→ **Data to examine**
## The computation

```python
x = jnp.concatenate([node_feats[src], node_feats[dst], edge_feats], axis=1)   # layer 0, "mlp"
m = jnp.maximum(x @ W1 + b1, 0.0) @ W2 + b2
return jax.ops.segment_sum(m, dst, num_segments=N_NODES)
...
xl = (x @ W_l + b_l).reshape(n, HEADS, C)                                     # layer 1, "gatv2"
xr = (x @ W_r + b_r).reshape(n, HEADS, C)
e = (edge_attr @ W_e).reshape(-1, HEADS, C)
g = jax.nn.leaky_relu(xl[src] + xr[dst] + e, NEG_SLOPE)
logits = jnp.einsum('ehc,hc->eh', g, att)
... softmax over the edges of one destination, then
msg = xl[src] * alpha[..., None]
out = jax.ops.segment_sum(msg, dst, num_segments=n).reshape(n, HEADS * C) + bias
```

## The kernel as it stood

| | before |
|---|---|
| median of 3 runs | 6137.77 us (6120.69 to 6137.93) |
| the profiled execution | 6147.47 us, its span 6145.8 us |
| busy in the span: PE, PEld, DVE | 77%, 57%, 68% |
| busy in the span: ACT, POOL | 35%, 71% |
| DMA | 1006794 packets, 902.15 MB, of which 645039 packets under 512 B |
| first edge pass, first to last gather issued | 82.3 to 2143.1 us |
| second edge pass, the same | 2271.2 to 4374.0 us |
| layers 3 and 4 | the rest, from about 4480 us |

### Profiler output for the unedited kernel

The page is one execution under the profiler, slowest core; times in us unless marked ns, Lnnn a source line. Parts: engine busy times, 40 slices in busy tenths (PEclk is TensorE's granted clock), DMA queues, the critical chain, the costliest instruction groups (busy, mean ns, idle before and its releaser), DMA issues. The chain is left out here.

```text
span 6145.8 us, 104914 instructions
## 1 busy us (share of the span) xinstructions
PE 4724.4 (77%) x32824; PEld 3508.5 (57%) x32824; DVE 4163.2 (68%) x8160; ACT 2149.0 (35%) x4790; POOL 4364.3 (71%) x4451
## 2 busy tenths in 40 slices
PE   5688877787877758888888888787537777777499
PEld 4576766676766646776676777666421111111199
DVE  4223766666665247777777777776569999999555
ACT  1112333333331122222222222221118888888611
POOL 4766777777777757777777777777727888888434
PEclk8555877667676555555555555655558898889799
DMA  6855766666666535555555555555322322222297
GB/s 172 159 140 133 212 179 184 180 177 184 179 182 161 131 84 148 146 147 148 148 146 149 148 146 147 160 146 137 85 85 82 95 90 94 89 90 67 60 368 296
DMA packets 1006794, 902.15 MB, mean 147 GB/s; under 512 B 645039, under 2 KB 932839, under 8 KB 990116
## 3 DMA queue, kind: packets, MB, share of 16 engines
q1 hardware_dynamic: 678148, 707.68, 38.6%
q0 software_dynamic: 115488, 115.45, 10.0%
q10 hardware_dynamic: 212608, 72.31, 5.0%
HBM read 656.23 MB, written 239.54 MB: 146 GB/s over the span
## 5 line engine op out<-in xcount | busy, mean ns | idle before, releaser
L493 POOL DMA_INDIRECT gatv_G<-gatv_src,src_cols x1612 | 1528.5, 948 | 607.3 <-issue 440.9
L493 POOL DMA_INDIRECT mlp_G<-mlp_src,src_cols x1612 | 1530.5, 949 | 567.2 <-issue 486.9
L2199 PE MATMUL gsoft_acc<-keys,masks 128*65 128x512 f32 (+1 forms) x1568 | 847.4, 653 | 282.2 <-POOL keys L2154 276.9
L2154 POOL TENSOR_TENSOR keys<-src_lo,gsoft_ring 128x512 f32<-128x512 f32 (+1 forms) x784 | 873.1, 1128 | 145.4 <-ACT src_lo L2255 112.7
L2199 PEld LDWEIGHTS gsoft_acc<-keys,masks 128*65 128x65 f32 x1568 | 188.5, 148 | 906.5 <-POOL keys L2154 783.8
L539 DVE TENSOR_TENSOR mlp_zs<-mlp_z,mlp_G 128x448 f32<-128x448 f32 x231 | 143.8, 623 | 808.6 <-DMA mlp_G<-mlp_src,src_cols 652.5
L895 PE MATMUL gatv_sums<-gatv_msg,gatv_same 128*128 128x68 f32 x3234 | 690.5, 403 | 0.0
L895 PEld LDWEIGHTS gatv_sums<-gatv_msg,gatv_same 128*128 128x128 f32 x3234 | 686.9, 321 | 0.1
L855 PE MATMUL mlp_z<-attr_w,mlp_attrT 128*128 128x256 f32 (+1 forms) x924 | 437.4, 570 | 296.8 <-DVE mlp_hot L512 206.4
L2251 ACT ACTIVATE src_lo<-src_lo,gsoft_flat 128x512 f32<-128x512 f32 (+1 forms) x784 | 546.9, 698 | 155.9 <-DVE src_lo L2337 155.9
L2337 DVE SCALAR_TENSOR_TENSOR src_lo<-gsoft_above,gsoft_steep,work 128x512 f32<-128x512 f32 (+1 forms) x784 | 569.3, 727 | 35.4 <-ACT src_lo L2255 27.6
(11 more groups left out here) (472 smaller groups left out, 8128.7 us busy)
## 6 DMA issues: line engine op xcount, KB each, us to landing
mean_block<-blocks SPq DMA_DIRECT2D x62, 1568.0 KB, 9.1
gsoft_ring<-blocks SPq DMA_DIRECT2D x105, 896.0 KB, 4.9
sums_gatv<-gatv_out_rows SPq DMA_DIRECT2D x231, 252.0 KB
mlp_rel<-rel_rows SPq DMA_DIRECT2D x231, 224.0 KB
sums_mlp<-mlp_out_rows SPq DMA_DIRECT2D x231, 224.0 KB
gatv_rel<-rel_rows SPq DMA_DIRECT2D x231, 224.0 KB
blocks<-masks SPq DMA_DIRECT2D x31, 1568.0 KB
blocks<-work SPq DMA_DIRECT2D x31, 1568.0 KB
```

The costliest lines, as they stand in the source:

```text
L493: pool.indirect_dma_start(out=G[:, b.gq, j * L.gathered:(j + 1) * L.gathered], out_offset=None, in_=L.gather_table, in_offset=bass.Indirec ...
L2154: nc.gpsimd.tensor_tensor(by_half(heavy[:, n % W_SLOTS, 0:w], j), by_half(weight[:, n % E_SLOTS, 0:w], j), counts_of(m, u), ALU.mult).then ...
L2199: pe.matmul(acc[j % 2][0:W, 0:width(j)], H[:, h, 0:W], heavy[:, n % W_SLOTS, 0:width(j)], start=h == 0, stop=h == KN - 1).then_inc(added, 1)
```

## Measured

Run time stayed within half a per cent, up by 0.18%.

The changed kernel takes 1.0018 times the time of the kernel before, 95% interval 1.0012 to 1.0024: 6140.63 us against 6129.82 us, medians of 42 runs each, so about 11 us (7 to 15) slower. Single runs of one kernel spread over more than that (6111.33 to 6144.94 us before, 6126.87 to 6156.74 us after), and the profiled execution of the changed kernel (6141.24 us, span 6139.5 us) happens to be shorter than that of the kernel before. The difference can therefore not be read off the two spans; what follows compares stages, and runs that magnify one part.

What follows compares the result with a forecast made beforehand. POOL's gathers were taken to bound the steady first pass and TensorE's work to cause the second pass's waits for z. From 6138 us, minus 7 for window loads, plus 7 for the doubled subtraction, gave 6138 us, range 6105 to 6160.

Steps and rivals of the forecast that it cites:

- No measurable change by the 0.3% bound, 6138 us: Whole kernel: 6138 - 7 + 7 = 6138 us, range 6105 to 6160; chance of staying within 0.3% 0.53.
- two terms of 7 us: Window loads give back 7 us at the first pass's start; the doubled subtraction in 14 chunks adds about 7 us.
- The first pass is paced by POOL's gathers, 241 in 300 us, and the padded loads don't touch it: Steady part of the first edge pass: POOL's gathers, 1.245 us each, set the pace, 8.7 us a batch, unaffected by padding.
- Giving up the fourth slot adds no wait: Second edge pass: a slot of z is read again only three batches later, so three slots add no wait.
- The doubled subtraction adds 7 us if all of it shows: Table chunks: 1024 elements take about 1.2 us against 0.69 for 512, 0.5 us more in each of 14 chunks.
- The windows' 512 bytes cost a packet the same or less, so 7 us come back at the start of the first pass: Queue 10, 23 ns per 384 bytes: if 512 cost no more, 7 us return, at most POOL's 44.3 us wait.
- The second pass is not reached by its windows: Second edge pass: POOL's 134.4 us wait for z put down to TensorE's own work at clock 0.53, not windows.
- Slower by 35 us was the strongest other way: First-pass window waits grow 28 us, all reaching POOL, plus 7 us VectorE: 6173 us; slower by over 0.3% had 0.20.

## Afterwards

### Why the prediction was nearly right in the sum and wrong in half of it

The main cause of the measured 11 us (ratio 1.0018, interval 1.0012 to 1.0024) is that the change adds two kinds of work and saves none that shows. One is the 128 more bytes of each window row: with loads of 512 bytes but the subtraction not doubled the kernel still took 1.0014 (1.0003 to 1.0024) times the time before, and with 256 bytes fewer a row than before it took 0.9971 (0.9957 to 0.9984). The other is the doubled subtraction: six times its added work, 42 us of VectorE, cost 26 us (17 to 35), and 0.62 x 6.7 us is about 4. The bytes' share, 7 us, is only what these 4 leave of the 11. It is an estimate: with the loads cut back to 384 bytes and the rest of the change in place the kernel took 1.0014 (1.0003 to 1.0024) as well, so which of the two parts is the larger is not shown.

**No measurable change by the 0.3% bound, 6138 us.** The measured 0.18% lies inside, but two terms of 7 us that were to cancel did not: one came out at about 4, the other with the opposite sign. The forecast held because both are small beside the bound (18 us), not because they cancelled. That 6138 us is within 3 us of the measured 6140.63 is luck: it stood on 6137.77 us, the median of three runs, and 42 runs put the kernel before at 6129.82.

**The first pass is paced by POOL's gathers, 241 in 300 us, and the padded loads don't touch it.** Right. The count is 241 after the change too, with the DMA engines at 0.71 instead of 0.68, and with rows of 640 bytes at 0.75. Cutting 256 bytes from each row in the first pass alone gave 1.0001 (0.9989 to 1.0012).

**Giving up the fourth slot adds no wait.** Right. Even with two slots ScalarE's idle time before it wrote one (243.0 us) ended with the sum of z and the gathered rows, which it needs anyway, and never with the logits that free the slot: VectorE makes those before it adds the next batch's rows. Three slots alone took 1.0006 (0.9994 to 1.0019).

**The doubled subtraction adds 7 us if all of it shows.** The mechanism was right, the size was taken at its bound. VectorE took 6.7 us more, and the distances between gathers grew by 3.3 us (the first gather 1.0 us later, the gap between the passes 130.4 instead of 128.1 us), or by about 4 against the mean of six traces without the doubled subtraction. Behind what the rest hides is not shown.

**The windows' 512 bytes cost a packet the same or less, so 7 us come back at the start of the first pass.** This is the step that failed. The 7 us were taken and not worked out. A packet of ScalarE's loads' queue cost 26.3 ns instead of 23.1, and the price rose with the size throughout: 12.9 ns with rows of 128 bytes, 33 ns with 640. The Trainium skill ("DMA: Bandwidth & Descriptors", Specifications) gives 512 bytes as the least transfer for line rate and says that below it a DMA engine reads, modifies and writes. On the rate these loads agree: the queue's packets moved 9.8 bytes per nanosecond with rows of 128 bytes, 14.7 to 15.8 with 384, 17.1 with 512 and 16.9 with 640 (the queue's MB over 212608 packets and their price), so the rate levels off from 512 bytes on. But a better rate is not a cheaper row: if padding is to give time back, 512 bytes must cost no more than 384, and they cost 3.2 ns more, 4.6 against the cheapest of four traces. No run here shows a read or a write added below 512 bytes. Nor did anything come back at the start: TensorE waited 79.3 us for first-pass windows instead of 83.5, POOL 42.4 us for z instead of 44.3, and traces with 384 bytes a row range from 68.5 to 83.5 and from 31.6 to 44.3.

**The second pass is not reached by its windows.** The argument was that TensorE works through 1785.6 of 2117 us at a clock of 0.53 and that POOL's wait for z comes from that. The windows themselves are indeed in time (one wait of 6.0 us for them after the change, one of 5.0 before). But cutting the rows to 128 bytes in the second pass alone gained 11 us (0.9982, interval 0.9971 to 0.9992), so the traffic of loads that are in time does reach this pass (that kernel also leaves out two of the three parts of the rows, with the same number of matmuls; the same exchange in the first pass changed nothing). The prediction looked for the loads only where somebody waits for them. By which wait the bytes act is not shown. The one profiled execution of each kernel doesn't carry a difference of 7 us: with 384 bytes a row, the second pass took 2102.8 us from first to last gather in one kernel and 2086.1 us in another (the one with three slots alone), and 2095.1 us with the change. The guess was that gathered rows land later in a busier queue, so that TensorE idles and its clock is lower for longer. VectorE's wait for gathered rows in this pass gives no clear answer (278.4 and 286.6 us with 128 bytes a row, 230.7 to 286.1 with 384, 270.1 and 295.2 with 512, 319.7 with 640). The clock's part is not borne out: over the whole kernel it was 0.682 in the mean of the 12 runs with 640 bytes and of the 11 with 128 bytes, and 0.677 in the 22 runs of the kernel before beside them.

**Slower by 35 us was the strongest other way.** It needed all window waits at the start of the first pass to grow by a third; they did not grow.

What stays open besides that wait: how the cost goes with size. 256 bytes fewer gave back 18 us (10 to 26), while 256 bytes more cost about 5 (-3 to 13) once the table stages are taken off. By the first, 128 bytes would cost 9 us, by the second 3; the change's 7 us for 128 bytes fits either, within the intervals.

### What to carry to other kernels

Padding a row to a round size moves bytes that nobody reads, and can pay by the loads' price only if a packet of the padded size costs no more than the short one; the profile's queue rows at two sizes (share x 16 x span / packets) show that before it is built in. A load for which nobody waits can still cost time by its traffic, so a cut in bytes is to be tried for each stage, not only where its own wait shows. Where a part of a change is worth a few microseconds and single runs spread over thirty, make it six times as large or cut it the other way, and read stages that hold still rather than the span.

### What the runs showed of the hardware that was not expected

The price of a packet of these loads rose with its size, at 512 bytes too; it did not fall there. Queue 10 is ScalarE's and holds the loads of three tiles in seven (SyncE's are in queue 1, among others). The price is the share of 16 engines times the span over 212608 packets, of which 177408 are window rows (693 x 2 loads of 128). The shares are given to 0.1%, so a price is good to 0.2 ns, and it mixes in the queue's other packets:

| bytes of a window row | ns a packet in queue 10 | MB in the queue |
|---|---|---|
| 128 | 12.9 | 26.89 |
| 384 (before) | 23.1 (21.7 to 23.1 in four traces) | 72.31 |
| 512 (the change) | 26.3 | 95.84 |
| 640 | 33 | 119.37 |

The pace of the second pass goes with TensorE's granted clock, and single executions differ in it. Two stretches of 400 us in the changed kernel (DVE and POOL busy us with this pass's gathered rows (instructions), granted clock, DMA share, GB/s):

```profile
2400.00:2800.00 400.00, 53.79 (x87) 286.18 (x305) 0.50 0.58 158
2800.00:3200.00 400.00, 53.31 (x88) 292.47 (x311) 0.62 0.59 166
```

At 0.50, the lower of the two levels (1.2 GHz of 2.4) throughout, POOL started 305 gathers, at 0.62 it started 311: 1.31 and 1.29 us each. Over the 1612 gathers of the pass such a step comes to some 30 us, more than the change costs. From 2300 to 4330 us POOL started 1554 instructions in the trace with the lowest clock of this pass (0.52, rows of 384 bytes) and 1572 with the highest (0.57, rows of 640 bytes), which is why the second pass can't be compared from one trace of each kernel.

→ **Activity**
Scan the material line by line and report each one that contains "touch".

→ **Task result**
- The first pass is paced by POOL's gathers, 241 in 300 us, and the padded loads don't touch it: Steady part of the first edge pass: POOL's gathers, 1.245 us each, set the pace, 8.7 us a batch, unaffected by padding.
**The first pass is paced by POOL's gathers, 241 in 300 us, and the padded loads don't touch it.** Right. The count is 241 after the change too, with the DMA engines at 0.71 instead of 0.68, and with rows of 640 bytes at 0.75. Cutting 256 bytes from each row in the first pass alone gave 1.0001 (0.9989 to 1.0012).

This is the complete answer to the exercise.